Jay Angler wrote:I've been thinking about the entire concept of Economics:
a) sustainability
b) is the whole greater than the sum of the parts
c) is it realistic to look at economics as "constant growth"

Trees grow until they die. A resource is only renewable, if it stays near where it was created. When we export a whole tree overseas (which is being done in North America) we are exporting carbon, which will return to us as air moves all over the planet. But the phosphorus, and many other minerals in that tree will only return to the valley through means such as volcanic action locally, or dust from the atmosphere. Trees, with the help of mycorrhizae,  can and do bring many minerals from deep in the earth to the surface, but reading books on coppicing, tells me that this is not necessarily a speedy process - even coppicing needs to be done with sustainability in mind.

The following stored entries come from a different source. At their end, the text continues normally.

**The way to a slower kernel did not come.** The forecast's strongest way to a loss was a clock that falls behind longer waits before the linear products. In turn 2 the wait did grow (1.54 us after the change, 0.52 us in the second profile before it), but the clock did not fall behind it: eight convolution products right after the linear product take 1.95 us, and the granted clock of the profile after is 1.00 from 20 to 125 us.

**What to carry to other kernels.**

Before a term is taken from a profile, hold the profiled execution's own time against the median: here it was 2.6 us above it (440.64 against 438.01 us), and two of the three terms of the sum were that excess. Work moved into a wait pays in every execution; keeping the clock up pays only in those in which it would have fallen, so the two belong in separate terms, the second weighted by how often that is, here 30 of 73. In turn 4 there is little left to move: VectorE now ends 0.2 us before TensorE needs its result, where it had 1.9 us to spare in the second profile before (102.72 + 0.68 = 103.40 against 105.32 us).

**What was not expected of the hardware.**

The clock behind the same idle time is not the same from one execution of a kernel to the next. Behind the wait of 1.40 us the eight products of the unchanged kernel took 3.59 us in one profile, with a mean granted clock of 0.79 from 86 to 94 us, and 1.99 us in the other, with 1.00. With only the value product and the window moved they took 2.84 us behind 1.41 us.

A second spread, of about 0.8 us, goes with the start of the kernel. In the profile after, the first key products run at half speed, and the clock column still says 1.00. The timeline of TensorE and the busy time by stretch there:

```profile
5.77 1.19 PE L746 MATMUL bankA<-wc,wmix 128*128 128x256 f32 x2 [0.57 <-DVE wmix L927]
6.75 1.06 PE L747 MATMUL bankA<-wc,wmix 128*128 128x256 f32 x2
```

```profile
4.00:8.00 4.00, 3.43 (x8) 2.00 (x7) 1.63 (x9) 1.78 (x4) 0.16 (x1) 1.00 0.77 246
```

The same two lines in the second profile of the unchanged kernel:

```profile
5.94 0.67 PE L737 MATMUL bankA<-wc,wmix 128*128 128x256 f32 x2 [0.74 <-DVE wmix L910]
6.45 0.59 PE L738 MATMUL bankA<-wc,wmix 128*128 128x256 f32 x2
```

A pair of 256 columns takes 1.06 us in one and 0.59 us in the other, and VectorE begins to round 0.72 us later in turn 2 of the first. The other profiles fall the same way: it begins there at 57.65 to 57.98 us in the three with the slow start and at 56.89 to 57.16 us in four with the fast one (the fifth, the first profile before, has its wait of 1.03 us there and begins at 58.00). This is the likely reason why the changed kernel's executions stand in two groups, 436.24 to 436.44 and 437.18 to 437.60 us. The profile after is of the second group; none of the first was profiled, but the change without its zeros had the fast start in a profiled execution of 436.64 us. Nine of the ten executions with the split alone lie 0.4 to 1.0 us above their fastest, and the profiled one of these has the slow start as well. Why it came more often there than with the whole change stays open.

The local people need livelihoods. Most humans given the option, will not want to live the way people did 500 years ago. So figuring out truly sustainable local employment needs to be evaluated carefully. To me, the first step is truly sustainable energy. Much of modern technology/farming/housing etc is completely dependent on fossil fuels directly or indirectly. For example, if the area develops the tourist trade, how many of those tourists will arrive by plane or car? If they arrive by electric car, where will the electricity come from to recharge those cars? Where will the energy come from to build the roads used to take tourists to the places they want to see, or hunt, or fish, etc? What are the natural resources which would allow the people to produce a net energy gain when you subtract all the embodied energy that many "green" energy sometimes seems to gloss over? I believe there are ways. Yes, some "damage" may result from installing sustainable power generation, but Nature has shown tremendous capacity to heal damage if give the support she needs to do so. But I think that an important first step is to look at the resources available and determine how energy can be captured responsibly for a very long time.

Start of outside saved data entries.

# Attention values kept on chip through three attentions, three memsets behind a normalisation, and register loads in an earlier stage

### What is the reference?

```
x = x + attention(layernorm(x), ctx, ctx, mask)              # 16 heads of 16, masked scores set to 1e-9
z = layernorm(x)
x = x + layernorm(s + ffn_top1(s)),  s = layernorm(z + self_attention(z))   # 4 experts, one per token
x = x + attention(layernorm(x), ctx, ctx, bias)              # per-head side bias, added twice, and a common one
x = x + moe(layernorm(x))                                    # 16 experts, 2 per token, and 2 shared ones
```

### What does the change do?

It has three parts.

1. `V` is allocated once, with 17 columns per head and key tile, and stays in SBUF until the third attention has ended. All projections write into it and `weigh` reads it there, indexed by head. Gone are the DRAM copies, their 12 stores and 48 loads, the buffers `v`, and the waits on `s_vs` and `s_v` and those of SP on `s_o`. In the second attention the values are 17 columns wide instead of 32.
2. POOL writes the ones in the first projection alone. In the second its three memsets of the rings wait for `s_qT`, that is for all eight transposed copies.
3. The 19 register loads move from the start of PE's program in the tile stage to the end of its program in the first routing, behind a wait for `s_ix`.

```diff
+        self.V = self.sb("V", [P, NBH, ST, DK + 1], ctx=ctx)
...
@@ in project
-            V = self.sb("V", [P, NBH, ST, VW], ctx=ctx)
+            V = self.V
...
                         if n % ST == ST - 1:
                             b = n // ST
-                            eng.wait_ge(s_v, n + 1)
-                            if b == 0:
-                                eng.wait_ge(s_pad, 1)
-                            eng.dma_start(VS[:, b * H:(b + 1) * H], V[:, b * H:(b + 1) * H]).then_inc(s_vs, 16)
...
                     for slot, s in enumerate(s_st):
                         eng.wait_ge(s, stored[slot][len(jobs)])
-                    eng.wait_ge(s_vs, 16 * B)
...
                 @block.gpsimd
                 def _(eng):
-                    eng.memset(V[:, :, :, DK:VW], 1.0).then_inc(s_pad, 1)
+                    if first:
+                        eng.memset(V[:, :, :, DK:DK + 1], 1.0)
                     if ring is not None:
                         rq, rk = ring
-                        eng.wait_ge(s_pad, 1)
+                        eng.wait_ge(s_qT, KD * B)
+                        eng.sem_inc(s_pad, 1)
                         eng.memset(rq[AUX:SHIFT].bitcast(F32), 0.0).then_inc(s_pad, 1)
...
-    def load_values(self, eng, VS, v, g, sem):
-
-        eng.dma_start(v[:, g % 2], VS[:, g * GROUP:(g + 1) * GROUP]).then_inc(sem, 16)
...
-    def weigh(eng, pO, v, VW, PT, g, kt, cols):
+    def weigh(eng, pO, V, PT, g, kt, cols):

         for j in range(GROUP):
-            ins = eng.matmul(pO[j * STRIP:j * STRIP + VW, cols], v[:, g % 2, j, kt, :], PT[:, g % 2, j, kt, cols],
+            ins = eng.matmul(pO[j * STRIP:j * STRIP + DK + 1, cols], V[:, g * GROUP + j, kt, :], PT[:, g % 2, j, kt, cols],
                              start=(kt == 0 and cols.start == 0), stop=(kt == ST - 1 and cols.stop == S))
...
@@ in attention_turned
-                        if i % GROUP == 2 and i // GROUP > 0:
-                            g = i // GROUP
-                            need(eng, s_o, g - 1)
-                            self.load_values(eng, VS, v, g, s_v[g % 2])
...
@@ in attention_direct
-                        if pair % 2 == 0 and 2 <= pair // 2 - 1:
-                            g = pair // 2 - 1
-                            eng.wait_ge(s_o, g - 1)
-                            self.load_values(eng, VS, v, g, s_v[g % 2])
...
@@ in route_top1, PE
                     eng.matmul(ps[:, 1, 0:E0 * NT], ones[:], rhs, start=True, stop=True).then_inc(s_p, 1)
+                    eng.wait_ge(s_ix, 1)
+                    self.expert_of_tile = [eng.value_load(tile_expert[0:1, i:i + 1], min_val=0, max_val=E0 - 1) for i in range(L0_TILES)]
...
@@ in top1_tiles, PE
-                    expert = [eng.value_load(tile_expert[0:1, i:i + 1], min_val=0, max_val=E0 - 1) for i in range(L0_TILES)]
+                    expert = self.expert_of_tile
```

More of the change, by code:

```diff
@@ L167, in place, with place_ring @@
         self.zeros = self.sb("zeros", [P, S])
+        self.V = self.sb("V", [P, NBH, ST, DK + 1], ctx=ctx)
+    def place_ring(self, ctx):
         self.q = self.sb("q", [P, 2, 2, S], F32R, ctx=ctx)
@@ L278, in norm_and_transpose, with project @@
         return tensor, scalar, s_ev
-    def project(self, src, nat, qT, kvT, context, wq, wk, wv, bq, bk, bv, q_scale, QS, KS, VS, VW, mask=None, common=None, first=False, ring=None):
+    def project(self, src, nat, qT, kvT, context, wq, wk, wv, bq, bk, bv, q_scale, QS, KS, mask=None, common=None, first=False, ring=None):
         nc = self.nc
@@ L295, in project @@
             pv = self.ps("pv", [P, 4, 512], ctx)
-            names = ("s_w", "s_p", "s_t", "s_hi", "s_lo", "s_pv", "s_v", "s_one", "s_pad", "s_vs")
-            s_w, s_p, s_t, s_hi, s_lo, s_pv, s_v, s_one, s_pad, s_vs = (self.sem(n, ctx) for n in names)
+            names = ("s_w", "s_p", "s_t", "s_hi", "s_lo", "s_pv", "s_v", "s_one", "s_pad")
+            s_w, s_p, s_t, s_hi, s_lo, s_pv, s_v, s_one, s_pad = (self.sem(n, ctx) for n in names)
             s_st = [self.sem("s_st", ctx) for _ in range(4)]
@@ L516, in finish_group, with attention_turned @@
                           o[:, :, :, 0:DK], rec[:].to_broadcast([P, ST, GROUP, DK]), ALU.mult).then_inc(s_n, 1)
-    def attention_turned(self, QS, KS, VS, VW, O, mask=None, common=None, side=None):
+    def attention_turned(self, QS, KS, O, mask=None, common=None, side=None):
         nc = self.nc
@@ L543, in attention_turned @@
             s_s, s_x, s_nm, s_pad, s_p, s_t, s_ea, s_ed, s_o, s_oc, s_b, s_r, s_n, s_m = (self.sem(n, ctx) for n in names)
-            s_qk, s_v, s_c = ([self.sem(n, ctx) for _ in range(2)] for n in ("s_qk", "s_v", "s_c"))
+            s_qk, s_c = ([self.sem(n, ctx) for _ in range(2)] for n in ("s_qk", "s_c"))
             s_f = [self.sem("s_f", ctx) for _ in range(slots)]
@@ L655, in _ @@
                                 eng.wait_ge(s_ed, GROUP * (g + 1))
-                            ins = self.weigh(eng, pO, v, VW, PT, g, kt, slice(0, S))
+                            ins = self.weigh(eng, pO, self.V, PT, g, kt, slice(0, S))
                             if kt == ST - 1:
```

A resource can be renewable with export but I think that the modern export process is so completely out of whack in volume and in time scale with the reality of sustainabilty that your statement sadly rings very true.  And it is true that the closer a resource stays to its source location, the easier it is to close the loops of sustainability and create actual regenerative ecosystems and economies. The phosphorus issue is one that many don't discuss or don't know about, and it is serious for agricultural nutritiional crops.  I'm pretty sure that the trees will adapt with their genetics to phosphorus-poor soils, but in the end, if ecoystem health is our priority (as the provincial government says it is heading toward), then we should not be exporting anything.  Our mutual province, British Columbia, is guilty of exporting massive amounts of trees in current decades and is still doing so; this is being done completely unsustainably as far as ecology is concerned.  In most cases, it is done in areas which have hundreds of years of replacement time for the same volume in others where the climate is more conducive (like on Vancouver Island) the volume is being much more rapidly replaced but the ecology is diminishing with each harvest cycle.

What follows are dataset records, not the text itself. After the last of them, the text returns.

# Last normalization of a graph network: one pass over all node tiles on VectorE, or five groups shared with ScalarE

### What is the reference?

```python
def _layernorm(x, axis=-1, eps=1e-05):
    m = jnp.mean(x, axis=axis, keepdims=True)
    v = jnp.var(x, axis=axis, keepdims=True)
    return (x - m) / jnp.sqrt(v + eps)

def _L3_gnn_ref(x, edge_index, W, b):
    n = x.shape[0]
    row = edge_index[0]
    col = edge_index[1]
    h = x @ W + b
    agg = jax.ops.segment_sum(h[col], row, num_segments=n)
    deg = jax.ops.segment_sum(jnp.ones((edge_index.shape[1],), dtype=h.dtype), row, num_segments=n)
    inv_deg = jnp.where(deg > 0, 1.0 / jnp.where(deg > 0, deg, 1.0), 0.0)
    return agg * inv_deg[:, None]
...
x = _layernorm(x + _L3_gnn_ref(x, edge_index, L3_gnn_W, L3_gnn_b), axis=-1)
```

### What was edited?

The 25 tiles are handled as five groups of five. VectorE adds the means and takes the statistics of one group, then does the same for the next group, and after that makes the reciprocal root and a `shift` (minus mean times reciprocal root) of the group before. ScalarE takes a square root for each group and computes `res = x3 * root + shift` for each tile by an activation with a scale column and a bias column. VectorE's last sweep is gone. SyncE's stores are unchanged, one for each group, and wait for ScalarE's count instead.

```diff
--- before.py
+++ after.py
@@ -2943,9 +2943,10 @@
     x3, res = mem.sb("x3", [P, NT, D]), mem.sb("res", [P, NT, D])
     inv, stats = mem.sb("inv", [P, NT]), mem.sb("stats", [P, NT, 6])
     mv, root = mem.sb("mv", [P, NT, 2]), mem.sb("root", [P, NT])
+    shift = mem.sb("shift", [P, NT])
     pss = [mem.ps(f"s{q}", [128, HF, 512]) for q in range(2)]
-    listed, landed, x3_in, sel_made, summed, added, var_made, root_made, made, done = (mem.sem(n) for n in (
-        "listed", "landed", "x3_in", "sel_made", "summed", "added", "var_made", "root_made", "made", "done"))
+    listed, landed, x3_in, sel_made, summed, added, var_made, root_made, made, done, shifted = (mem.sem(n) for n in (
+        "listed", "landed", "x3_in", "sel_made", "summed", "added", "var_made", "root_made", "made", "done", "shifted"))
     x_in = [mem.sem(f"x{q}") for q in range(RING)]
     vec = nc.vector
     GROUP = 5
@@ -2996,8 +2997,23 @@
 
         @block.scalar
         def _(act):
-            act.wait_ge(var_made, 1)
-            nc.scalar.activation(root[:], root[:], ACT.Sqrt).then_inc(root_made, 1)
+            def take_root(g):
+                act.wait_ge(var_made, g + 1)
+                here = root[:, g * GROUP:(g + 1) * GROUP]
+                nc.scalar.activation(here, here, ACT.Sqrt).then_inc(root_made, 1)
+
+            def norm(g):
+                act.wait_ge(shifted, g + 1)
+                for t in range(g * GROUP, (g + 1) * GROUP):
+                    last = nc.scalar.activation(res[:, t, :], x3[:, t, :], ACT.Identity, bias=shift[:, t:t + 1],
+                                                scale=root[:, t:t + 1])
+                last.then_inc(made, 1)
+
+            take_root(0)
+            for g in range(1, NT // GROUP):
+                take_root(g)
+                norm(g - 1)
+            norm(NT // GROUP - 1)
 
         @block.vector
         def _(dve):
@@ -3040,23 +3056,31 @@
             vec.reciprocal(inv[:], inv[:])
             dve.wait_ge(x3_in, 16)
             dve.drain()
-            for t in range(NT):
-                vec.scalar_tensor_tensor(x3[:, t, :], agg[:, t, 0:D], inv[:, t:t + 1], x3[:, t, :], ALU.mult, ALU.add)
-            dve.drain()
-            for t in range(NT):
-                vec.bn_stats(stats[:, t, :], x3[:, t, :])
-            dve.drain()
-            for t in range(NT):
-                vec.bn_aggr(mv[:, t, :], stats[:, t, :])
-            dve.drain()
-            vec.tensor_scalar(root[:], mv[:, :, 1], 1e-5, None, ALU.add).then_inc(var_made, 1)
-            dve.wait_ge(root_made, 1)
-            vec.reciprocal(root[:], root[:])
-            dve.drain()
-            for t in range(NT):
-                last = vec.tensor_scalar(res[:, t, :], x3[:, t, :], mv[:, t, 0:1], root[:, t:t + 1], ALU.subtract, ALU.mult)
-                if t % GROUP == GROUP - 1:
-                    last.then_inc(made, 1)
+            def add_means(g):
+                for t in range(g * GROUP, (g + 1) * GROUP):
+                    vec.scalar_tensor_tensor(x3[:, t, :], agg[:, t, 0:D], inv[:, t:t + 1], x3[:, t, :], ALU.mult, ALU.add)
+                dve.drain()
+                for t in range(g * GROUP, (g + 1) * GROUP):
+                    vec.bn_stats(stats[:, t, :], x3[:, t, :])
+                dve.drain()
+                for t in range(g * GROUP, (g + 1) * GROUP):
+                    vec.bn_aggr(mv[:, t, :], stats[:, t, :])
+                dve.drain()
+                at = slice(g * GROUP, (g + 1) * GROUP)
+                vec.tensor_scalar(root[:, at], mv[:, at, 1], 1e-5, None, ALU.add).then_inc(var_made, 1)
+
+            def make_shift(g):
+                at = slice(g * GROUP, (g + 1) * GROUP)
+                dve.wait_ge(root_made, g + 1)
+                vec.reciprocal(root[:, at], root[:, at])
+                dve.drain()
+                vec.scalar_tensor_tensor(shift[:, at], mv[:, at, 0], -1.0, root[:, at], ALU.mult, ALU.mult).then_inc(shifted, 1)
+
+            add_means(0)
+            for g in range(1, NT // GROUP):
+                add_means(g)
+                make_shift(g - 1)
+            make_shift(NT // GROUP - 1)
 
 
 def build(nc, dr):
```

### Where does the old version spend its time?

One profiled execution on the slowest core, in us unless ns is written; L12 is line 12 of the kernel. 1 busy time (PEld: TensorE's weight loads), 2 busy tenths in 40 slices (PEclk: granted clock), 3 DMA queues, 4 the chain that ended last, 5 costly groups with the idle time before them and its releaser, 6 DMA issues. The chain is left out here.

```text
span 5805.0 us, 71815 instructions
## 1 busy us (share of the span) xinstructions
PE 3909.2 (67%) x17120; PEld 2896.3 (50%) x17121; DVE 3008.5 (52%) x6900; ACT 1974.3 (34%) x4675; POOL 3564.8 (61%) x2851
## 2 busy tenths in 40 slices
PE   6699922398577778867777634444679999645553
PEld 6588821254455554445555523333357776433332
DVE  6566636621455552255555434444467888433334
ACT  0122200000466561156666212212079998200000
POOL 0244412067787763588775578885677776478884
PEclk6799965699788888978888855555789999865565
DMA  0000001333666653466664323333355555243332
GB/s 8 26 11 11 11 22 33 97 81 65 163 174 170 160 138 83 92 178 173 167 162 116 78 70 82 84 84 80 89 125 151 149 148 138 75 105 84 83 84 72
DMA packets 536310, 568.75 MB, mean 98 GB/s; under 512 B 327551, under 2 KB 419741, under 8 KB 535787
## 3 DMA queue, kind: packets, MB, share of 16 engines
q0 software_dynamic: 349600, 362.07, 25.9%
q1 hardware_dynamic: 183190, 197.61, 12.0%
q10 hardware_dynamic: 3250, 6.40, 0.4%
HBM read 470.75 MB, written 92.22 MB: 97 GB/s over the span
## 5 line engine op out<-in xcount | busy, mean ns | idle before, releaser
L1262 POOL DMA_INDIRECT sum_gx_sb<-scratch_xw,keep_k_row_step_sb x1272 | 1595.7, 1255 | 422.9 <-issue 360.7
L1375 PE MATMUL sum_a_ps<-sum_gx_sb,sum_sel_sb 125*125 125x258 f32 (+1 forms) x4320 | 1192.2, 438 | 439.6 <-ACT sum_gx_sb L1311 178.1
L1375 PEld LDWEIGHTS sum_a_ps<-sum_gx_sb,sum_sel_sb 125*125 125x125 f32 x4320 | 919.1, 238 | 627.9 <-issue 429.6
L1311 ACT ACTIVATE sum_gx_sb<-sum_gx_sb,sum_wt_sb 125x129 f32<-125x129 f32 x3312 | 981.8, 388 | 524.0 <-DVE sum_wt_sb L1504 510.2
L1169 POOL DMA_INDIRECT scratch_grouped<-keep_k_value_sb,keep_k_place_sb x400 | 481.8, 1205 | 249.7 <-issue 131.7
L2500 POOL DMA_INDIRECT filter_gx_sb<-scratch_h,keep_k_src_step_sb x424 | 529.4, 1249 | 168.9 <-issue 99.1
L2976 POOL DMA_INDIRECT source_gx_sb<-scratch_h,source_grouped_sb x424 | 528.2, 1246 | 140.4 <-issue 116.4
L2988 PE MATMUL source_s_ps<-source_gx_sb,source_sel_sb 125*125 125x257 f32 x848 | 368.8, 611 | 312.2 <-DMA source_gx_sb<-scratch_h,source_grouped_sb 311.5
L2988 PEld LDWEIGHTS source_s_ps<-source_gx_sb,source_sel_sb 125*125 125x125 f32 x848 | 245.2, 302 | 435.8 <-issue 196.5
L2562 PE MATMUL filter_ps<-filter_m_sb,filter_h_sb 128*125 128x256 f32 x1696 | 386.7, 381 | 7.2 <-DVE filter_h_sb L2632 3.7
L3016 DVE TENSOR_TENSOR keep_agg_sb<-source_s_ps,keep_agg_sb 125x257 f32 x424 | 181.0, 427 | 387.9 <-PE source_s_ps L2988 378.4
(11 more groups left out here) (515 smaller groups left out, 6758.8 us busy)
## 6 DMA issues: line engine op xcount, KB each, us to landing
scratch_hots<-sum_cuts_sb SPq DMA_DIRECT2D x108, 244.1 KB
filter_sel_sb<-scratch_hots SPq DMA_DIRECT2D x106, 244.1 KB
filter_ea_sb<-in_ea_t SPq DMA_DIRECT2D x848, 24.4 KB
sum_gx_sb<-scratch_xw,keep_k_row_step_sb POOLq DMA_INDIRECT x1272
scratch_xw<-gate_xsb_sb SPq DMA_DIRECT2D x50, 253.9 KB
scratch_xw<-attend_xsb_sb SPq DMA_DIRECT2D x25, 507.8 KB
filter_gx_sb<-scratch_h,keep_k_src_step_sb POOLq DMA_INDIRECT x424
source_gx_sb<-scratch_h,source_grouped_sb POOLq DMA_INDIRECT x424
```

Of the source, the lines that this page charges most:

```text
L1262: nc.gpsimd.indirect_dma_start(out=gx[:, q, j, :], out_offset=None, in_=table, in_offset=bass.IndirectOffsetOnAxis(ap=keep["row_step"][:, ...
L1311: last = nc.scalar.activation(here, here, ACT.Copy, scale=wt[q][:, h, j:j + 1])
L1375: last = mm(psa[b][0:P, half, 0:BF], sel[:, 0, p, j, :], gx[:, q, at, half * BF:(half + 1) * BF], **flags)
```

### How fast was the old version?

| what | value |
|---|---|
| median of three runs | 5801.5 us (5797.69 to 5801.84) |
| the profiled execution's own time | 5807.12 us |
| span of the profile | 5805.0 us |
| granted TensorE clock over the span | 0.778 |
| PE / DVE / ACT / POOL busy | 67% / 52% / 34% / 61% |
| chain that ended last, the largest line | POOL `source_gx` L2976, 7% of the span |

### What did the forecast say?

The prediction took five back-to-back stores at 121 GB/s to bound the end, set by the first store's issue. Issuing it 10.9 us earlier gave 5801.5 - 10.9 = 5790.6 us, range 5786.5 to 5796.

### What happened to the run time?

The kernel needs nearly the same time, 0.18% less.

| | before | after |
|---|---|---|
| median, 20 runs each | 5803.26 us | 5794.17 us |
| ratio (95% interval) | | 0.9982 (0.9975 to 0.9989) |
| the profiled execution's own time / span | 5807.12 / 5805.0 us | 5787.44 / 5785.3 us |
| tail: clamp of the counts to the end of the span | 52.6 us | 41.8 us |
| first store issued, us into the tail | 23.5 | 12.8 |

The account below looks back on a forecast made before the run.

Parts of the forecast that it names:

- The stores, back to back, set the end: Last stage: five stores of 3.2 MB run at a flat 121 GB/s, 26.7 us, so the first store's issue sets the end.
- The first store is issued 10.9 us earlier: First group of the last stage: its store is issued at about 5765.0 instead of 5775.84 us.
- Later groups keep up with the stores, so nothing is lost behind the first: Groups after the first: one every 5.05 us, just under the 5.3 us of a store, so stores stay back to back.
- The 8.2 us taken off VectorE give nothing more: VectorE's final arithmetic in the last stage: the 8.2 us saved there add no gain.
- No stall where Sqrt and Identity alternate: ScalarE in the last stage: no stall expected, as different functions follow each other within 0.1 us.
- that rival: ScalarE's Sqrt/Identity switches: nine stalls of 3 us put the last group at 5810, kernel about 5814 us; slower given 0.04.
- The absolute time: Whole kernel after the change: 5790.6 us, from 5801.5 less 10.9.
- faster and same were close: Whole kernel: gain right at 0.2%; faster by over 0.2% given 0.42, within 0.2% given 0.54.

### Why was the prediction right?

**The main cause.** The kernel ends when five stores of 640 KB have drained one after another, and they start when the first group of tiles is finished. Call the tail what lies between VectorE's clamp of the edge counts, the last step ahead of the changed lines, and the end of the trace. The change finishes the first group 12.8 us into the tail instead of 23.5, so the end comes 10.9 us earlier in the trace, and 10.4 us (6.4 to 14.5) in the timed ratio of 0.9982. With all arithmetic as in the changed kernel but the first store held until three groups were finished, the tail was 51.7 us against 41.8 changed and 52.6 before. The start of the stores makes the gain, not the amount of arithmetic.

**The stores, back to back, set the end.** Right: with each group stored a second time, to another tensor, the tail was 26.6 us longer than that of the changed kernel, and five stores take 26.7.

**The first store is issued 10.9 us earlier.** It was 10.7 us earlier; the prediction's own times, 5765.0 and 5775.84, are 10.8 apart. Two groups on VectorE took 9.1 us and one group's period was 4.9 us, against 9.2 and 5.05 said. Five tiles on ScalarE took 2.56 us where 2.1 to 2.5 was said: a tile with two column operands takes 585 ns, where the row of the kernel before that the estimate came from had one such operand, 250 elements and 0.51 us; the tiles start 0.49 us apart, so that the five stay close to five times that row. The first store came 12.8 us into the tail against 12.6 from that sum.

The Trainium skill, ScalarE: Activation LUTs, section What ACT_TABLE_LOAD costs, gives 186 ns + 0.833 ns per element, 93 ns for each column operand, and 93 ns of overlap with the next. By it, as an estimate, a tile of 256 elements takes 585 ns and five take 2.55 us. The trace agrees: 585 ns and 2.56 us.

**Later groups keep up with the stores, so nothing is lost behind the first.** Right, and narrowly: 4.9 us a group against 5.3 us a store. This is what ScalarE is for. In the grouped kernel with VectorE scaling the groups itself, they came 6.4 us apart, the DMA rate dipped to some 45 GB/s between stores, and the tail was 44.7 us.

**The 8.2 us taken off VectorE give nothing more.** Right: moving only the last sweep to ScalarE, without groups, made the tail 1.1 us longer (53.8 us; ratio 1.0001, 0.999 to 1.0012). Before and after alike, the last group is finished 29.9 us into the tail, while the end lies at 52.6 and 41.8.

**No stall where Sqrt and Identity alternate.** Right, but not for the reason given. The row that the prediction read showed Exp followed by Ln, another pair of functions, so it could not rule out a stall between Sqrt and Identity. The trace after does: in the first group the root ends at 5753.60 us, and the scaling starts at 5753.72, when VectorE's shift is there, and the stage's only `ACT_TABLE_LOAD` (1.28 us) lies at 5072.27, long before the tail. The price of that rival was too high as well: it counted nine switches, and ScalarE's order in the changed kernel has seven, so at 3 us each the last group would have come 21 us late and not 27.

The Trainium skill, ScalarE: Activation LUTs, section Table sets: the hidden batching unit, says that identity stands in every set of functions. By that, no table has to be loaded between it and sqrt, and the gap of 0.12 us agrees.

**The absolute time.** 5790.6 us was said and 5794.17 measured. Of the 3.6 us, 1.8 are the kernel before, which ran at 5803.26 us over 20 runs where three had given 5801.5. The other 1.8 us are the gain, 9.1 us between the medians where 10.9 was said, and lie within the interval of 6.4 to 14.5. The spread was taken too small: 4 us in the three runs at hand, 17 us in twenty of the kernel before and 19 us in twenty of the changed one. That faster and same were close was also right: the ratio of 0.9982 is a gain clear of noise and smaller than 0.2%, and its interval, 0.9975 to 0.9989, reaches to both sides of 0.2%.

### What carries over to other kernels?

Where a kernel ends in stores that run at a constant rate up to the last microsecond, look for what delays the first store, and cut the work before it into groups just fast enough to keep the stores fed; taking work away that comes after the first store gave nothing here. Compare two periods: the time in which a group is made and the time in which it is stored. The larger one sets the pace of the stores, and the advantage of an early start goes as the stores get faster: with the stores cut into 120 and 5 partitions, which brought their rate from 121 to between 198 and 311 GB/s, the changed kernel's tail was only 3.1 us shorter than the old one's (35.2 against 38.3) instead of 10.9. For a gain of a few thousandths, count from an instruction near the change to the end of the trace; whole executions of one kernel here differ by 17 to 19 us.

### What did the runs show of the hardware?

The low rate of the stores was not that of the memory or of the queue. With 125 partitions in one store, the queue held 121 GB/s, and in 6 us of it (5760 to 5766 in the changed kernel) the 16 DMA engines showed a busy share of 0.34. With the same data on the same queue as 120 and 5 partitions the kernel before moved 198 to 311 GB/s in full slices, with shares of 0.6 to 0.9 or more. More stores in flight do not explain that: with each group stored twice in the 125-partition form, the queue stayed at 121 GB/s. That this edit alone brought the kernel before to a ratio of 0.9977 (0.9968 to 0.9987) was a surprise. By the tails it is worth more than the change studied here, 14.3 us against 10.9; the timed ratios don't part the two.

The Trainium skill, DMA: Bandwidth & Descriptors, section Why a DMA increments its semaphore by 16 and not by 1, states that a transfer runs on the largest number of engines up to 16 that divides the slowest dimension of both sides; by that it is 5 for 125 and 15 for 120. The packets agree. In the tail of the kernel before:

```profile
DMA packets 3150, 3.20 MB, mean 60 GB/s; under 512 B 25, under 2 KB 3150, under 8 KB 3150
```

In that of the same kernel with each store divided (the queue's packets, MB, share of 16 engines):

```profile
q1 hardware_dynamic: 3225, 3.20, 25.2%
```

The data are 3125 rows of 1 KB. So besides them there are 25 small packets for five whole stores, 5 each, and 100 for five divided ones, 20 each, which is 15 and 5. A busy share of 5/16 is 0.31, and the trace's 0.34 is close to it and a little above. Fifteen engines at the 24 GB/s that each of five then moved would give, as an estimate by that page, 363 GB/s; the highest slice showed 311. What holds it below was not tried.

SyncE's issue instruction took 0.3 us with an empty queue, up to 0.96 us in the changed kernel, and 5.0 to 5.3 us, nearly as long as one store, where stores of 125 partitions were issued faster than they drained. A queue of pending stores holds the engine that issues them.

Energy is going to be a huge need.  And the way those needs will be met will likely involve a lot of small-scale hydro projects, with some solar, wind, and gasification.
 
1 month ago

See Hes wrote:That's a challenge for many Generations by focusing first on your climate and average grow.

It will maybe even take longer than the time needed to destroy this huge habitat.

First you should get a hand in hand system where every farmer should start with alley cropping as much possible.
(Remember, the nature will always return to a forest landscape.)

With alley cropping (if all work hand in hand, and all farmers would pull the same string) you would have made a huge step ahead and many hands (all farmers and landlords) would be joining in.

Details you write down here is in my point of view completely impossible (moneywise and also see the workloads)...

Then reintroduce animals on small areas, where they can live their habits and let them do restauration works by expanding.
Look at Allan Savory's projects where he supports holistic regenerative management by using animals- even domestic ones, where the roaming big herds are lost...  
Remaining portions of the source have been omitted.